Plente de fievre et de jaunisse,

Et si aient la chade-pisse”

Now, the opuscle, from which these verses are derived, was reprinted in 1833 by Francisque Michel, and is contemporaneous with the manuscripts of the thirteenth century, analyzed by M. Littre in a note on syphilis,[31] where our erudite author says: “At this epoch the venereal diseases had an analogous form to those we observe to-day.”

This document dates back 200 years before the discovery of America, and is duly authenticated by the testimony of Guillaume Saliceti, a physician and Italian priest of the thirteenth century. “When a man has received a corruption of the penis, after having cohabited with an obscene woman or for other cause, there comes a tumor in the groin.”[32] And some years after Lanfranc, a student of Salicetis, wrote, in his turn, in his Parva Cyrurgia, that “buboes appear following ulcers on the penis.” His description of chancres and other venereal accidents is very remarkable.

Another writer of the thirteenth century, Michel Scott, a Scotch physician, alchemist, and philosopher, who lived in France and Germany for many years, says in one of his numerous works:[33] “Women become livid and have discharges. If a woman is in such a condition and a man cohabit with her his penis is easily diseased, as we often see in adolescents who, ignorant of this fact, often contract a sore organ or are attacked by leprosy. It is also well to know that if a discharge exist at the epoch of conception, the fetus is more or less diseased, and in this case a man must abstain from all connection, and the woman should resist sexual advances, if she have foresight.”

This passage leaves no possible doubt as to the existence of blenorrhagia with the discharge and as to the presence of an hereditary syphilitic diathesis, for if the author gives the last-mentioned the name of leprosy it is only for the reason that at this period no positive term was in use to designate venereal diseases,[34] which were confounded with leprosy, with or without reason, the former only being, perhaps, a transformation of the latter.

About a century later, that is to say, on August 8th, 1347, Queen Jeanne of Naples, Countess of Provence, sent to Avignon the statutes relating to the establishment of houses of prostitution in that city. Article IV. of this law regulated police measures in the following terms: “The Queen ordains that every Saturday the bailiff and a barber deputed by the Councilmen shall visit every debauched girl in the place, and if they find any one who has the disease arising from venery, that such a one may be separated from the other girls and lodged apart, to the end that no one may have commerce with her, and that the young may thus avoid contracting disease.”[35]

These statutes were first made known by Astruc,[36] and have been inserted without reserve by Grisolle in his Traite de Pathologie Interne; also by Cazenave in his Traite des Syphilides; but Jules Courtet, and after him Rabutaux and Anglada, have considered these documents as somewhat apocryphal.

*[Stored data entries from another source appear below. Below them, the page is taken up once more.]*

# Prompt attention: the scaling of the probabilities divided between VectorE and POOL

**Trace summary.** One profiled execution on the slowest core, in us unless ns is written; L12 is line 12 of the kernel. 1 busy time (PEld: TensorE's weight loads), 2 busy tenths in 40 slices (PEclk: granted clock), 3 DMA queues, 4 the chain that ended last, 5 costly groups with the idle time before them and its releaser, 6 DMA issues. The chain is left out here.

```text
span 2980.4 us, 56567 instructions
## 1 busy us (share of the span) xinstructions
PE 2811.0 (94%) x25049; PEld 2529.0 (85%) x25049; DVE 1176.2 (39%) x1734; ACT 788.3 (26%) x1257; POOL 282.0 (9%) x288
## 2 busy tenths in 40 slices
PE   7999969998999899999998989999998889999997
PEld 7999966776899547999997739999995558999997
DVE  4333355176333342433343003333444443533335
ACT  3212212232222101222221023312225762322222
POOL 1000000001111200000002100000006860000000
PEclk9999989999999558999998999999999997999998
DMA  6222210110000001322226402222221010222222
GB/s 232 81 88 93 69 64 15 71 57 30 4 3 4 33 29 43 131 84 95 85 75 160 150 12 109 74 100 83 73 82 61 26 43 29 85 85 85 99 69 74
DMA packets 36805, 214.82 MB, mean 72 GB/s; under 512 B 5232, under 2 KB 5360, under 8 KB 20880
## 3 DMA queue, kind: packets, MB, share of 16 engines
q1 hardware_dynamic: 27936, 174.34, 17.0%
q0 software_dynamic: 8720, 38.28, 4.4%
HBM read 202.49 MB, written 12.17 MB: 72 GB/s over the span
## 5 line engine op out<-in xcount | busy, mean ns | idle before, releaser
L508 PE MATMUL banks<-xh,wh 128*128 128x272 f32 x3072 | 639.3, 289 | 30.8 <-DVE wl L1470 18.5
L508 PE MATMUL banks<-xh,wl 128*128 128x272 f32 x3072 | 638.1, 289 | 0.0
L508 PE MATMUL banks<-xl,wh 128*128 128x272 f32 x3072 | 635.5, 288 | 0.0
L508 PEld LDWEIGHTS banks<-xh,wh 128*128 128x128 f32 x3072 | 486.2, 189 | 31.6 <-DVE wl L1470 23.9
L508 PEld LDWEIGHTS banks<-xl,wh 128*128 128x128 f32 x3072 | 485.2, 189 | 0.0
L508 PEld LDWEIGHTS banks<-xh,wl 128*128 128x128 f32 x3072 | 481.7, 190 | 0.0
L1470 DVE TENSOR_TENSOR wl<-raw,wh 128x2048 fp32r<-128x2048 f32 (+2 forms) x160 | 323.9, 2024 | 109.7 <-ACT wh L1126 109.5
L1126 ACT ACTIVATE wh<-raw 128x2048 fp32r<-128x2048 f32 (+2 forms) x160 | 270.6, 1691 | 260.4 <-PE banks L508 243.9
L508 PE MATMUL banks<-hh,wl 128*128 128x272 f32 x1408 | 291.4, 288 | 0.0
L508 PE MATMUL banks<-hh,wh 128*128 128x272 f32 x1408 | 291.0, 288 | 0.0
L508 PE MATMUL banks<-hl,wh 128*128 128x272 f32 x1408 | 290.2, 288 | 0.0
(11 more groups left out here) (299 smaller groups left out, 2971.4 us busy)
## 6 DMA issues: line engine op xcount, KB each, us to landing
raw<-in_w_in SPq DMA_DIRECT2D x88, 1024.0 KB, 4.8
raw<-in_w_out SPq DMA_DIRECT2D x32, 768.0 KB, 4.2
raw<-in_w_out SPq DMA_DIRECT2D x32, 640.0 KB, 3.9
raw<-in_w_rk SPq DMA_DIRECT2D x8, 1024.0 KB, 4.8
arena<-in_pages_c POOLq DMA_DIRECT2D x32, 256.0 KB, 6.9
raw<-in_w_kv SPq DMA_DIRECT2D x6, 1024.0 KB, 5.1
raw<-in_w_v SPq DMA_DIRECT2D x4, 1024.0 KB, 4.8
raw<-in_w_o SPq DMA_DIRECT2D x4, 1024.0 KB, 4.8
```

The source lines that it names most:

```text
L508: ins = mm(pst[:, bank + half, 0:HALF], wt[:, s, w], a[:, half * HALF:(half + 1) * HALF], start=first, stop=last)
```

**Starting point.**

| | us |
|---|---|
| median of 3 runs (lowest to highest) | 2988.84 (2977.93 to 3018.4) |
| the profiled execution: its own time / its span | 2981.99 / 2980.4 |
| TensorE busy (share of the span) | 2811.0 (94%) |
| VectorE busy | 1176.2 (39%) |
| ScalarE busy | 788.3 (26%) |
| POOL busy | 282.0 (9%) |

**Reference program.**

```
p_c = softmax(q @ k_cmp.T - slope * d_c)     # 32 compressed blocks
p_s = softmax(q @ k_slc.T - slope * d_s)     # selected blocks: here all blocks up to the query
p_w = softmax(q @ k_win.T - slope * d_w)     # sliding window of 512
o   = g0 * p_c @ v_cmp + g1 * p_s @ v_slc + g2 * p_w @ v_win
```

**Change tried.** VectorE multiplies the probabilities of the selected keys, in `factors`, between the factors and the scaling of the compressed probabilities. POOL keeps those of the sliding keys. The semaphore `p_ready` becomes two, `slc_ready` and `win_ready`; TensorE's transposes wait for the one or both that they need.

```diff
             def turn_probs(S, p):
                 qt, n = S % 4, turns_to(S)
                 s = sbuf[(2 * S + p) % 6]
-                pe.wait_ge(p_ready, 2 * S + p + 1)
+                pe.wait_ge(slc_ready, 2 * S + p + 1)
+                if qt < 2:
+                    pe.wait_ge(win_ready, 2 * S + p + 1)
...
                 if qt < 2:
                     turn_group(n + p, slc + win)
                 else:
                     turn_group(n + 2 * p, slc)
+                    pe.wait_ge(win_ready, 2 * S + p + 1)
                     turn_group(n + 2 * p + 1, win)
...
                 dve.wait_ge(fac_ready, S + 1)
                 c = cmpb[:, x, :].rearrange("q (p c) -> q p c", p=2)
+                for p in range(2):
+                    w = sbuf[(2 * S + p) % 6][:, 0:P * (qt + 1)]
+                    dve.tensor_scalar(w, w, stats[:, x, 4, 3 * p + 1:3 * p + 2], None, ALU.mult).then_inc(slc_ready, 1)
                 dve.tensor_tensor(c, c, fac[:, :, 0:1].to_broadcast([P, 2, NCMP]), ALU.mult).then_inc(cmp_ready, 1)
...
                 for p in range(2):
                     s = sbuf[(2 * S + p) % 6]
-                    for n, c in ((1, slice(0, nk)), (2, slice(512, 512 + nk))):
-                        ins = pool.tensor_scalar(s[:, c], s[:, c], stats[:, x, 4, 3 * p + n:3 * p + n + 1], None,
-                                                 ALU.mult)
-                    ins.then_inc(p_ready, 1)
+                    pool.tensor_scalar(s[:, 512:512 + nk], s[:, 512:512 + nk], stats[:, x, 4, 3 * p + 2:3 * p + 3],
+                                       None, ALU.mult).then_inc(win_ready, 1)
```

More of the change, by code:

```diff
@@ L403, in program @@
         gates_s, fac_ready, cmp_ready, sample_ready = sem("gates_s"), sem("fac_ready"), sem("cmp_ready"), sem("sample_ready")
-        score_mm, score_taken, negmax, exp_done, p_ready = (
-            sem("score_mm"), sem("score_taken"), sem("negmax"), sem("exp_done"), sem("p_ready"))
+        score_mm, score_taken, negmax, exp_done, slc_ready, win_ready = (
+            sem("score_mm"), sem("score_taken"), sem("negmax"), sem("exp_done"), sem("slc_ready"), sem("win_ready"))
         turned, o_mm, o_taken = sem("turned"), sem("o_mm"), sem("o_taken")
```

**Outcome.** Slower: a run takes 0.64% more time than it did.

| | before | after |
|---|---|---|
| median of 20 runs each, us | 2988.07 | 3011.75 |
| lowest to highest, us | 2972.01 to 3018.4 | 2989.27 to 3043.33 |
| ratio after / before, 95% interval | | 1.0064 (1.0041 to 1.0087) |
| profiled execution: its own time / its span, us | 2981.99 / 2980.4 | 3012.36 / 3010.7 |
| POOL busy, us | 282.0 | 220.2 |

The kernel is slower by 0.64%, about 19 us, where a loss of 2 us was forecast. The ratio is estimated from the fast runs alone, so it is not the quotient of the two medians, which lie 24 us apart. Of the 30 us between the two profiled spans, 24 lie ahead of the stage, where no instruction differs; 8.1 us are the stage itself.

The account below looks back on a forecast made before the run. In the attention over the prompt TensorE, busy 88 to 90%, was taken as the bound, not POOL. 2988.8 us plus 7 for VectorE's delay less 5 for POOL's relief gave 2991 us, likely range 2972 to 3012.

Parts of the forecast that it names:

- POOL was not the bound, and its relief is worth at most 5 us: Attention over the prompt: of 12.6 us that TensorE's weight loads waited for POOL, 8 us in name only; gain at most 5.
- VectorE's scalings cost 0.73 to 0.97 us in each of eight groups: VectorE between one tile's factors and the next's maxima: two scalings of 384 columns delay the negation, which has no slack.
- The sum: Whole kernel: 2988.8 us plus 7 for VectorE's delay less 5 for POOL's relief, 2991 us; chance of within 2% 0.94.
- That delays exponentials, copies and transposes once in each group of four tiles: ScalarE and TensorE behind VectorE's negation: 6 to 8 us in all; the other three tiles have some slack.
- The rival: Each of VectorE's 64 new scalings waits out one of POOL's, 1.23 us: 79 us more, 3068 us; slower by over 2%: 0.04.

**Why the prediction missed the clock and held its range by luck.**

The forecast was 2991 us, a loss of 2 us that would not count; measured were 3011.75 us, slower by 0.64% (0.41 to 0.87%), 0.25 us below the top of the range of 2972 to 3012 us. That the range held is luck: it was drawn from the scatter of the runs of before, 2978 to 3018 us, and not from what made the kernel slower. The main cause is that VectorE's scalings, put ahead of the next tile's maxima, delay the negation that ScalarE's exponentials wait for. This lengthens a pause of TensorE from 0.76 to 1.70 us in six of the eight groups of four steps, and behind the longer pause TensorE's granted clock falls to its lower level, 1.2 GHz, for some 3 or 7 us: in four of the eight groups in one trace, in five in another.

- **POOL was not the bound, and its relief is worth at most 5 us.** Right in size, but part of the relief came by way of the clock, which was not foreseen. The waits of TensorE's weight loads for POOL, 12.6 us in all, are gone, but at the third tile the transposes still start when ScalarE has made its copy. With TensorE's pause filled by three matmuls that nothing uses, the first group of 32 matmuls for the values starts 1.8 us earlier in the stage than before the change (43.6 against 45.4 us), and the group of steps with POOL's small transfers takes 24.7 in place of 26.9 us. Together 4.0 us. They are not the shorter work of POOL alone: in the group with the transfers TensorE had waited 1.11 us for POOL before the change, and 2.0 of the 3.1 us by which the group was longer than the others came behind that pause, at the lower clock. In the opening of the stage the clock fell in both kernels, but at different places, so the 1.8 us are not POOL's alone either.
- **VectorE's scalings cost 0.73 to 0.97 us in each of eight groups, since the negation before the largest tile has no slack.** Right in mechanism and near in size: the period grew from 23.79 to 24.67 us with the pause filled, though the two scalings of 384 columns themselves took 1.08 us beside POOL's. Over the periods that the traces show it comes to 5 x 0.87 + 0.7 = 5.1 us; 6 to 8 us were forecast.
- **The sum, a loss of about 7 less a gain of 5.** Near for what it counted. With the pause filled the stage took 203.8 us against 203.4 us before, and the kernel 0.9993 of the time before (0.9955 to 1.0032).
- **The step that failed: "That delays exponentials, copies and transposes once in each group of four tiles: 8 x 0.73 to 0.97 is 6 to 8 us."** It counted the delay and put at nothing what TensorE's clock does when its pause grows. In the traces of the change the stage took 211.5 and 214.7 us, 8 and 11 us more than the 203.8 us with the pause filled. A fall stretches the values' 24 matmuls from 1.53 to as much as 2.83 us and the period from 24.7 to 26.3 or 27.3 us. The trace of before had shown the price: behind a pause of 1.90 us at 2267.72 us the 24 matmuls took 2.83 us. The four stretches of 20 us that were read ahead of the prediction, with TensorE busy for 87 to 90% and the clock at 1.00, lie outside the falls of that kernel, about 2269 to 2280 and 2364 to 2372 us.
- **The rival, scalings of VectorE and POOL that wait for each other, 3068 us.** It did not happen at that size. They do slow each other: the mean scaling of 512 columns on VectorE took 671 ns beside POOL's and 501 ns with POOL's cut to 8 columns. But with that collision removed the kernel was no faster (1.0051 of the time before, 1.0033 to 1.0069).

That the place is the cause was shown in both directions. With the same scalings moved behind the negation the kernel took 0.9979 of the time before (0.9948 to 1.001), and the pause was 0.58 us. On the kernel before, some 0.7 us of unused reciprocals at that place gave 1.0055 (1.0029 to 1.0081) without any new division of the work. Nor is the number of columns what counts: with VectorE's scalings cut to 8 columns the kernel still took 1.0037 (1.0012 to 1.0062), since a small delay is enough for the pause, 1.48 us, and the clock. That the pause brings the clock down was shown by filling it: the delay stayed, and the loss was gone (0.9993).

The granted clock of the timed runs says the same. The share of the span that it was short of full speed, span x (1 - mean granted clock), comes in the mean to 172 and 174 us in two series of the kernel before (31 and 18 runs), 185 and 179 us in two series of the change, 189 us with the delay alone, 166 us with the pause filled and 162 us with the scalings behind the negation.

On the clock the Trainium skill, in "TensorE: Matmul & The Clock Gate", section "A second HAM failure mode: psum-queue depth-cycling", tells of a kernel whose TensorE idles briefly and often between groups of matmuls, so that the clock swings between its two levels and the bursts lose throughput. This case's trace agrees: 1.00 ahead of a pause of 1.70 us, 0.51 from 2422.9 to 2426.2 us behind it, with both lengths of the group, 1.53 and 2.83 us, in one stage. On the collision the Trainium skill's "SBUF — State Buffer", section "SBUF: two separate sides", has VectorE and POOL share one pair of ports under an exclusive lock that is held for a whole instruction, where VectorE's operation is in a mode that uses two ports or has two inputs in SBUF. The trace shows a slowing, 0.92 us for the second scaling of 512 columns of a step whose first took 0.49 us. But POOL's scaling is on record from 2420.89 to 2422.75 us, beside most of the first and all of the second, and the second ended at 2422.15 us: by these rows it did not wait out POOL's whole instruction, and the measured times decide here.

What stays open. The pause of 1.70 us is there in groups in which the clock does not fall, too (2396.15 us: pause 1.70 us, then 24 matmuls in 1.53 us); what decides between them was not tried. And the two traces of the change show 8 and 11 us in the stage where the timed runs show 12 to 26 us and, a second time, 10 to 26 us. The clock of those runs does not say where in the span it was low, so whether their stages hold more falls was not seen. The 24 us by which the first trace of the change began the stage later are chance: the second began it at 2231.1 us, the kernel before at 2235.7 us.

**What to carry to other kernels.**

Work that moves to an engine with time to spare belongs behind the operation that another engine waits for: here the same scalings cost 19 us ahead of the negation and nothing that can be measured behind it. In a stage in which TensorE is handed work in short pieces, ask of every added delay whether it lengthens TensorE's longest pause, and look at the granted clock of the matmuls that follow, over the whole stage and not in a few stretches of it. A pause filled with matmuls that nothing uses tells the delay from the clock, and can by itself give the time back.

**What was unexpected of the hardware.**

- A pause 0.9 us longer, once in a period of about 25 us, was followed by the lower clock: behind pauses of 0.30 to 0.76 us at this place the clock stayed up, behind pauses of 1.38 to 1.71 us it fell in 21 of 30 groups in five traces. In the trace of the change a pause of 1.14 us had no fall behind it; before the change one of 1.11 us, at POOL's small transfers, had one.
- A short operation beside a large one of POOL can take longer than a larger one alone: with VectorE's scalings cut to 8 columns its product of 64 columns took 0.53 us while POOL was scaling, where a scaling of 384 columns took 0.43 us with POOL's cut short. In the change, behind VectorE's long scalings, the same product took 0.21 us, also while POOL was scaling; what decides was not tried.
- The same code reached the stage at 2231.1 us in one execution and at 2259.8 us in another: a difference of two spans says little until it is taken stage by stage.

We shall not stop to discuss the authenticity of these documents; they have characteristics that make their genuineness almost indisputable. Besides, we can quote other authors against whom no arguments can be used; for instance, we will cite John of Gaddesen, a physician of the English Court, who affirmed that sexual connection with a leprous woman produced ulcers of the penis;[37] besides, his compatriot Gilbert, who described in his Compendium Medicinal, in the year 1300, the treatment of gonorrhœa and chancre so common after the Crusades; or Gui du Chauliac, who in 1360 noticed “the ulcers born of commerce with a tainted woman, impure and chancrous (ex coitu cum fœtida vel immunda vel cancrosa muliere).”[38] Again, note Torella, of Italy, who considered pox as a contagious malady which had existed from times of antiquity, and which had made its appearance at different epochs, but of which the symptoms, poorly understood by medical men, prevented isolation and its proper pathological identity.[39]

We need not reproduce the text of all the French and especially the Italian doctors, who established the identity of venereal diseases before the year 1494—such writers as Montagnana, Petrus Pintor, Nicolas Leonicenus, Joseph Grunpeck, etc. As to these works, they have all been mentioned by Fracastor, in his celebrated Treatise on Contagious Diseases (de morbis contagiosis), a work at once a fine poem, whose Latinity is perfect and a monograph of true scientific exactitude.